START Supplied material

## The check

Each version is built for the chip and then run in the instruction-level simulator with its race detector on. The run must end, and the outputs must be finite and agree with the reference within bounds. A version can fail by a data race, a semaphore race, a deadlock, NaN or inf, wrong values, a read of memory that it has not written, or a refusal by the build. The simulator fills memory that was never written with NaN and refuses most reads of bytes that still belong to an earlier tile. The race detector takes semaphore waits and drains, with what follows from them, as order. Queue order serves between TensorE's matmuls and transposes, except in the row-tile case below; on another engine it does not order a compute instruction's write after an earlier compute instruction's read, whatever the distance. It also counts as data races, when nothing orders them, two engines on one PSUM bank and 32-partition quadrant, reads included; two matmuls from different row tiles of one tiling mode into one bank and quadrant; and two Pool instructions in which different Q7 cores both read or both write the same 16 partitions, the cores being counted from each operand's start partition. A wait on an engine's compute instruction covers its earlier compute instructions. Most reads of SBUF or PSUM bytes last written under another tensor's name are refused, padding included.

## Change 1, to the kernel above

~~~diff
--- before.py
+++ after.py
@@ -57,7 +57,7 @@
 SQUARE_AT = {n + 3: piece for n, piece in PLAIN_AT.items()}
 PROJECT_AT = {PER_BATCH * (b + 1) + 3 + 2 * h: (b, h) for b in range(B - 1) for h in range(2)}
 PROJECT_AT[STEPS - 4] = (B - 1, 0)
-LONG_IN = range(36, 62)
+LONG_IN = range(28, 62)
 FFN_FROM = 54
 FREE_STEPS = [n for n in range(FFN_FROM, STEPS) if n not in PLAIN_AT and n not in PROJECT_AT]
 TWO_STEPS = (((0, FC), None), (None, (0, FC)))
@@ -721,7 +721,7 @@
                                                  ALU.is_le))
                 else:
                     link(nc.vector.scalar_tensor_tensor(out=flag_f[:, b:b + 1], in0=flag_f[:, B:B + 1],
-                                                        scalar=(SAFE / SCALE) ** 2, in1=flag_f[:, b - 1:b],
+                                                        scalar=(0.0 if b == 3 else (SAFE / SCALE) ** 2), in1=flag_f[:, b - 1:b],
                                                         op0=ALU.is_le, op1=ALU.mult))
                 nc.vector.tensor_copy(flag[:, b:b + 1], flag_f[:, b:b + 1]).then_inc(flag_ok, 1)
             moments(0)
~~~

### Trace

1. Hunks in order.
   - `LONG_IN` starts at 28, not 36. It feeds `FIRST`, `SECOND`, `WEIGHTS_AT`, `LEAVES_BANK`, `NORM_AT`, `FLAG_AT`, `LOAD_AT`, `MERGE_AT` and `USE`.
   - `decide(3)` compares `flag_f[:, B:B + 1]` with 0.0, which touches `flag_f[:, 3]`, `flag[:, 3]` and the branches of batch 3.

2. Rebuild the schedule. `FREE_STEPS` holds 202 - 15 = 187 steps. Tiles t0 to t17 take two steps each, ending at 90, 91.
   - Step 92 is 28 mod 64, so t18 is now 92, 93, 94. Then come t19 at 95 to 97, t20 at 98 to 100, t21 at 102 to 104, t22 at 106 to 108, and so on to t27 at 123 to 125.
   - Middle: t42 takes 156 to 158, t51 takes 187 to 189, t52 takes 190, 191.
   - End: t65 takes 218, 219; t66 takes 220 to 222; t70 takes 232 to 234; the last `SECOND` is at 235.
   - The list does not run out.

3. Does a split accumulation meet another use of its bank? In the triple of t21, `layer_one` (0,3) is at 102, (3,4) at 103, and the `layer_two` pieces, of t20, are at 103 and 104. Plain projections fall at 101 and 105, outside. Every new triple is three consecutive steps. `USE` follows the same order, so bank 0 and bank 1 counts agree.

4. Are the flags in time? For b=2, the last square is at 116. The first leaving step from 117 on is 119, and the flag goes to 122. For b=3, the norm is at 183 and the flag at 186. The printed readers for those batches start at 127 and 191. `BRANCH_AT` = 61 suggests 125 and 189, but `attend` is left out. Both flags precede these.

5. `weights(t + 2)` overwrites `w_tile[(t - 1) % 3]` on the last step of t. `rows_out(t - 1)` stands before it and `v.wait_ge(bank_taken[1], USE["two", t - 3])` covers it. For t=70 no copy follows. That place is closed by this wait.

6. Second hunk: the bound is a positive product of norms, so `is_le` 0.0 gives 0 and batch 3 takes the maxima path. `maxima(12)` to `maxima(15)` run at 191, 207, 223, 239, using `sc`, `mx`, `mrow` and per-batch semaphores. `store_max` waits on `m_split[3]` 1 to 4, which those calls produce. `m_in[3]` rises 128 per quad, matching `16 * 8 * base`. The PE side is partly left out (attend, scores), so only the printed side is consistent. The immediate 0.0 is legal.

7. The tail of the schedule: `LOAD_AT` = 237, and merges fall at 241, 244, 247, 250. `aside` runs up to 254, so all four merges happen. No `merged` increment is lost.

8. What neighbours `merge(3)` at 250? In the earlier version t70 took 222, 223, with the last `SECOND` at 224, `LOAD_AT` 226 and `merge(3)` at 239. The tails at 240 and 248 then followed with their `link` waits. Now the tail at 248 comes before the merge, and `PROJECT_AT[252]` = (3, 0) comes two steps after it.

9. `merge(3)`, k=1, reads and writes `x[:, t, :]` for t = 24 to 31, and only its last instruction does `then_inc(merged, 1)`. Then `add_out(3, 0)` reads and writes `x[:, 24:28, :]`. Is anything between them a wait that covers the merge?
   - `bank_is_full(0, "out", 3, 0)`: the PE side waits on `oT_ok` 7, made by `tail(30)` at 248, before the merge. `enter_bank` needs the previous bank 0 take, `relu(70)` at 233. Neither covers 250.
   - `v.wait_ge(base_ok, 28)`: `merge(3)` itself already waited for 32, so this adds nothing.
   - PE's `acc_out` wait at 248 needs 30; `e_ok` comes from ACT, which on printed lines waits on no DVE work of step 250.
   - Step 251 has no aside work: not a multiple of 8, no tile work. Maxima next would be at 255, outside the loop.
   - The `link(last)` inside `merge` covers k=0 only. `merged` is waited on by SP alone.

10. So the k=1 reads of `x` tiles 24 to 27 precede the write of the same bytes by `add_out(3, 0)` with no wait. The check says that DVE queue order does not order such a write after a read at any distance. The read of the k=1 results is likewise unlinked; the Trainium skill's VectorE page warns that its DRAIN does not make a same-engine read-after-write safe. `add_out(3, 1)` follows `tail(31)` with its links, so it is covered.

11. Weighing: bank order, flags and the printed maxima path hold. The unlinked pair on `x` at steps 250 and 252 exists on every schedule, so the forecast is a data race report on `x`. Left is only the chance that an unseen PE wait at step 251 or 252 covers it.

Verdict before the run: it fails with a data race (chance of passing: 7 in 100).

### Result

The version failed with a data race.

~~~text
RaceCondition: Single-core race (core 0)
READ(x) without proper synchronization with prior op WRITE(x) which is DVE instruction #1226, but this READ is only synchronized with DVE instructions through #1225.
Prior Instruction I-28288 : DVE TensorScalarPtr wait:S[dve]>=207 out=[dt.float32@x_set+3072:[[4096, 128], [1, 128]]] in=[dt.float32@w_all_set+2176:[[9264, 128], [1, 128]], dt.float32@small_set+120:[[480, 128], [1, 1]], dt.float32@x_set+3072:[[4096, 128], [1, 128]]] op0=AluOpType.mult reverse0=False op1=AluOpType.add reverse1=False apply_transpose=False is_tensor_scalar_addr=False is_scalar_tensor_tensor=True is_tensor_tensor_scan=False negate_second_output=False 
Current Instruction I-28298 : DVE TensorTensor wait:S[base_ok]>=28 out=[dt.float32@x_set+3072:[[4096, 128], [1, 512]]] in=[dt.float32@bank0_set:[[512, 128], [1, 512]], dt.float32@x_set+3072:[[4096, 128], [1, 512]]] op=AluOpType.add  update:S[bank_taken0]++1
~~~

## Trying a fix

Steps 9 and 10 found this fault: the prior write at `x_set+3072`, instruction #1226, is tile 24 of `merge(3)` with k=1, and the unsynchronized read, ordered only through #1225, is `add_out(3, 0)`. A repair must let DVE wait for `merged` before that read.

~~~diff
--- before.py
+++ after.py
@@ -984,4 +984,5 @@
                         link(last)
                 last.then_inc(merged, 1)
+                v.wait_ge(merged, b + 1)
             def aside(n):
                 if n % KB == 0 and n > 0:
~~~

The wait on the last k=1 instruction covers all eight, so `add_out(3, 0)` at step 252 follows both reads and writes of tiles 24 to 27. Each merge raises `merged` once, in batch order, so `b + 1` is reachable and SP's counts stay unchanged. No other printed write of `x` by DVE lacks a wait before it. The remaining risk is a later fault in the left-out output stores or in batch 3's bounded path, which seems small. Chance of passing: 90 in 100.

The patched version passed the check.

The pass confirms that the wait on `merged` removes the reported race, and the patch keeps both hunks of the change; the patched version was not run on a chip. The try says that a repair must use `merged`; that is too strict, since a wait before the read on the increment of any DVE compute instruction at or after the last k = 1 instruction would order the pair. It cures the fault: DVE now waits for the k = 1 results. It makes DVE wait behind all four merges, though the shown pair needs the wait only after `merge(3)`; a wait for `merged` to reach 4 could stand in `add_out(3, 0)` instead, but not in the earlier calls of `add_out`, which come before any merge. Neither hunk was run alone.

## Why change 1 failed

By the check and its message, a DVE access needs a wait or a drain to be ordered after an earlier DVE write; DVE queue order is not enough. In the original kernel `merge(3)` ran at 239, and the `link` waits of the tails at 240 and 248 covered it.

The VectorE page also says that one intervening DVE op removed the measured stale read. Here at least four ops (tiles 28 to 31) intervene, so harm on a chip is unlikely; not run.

END Supplied material

• Work to complete
Within the data above, the span starting at the line containing "b in range(B" and ending at the line containing "FREE_STEPS = [n" is to be retyped exactly, with no other lines.

• Completed task
 PROJECT_AT = {PER_BATCH * (b + 1) + 3 + 2 * h: (b, h) for b in range(B - 1) for h in range(2)}
 PROJECT_AT[STEPS - 4] = (B - 1, 0)
-LONG_IN = range(36, 62)
+LONG_IN = range(28, 62)
 FFN_FROM = 54
 FREE_STEPS = [n for n in range(FFN_FROM, STEPS) if n not in PLAIN_AT and n not in PROJECT_AT]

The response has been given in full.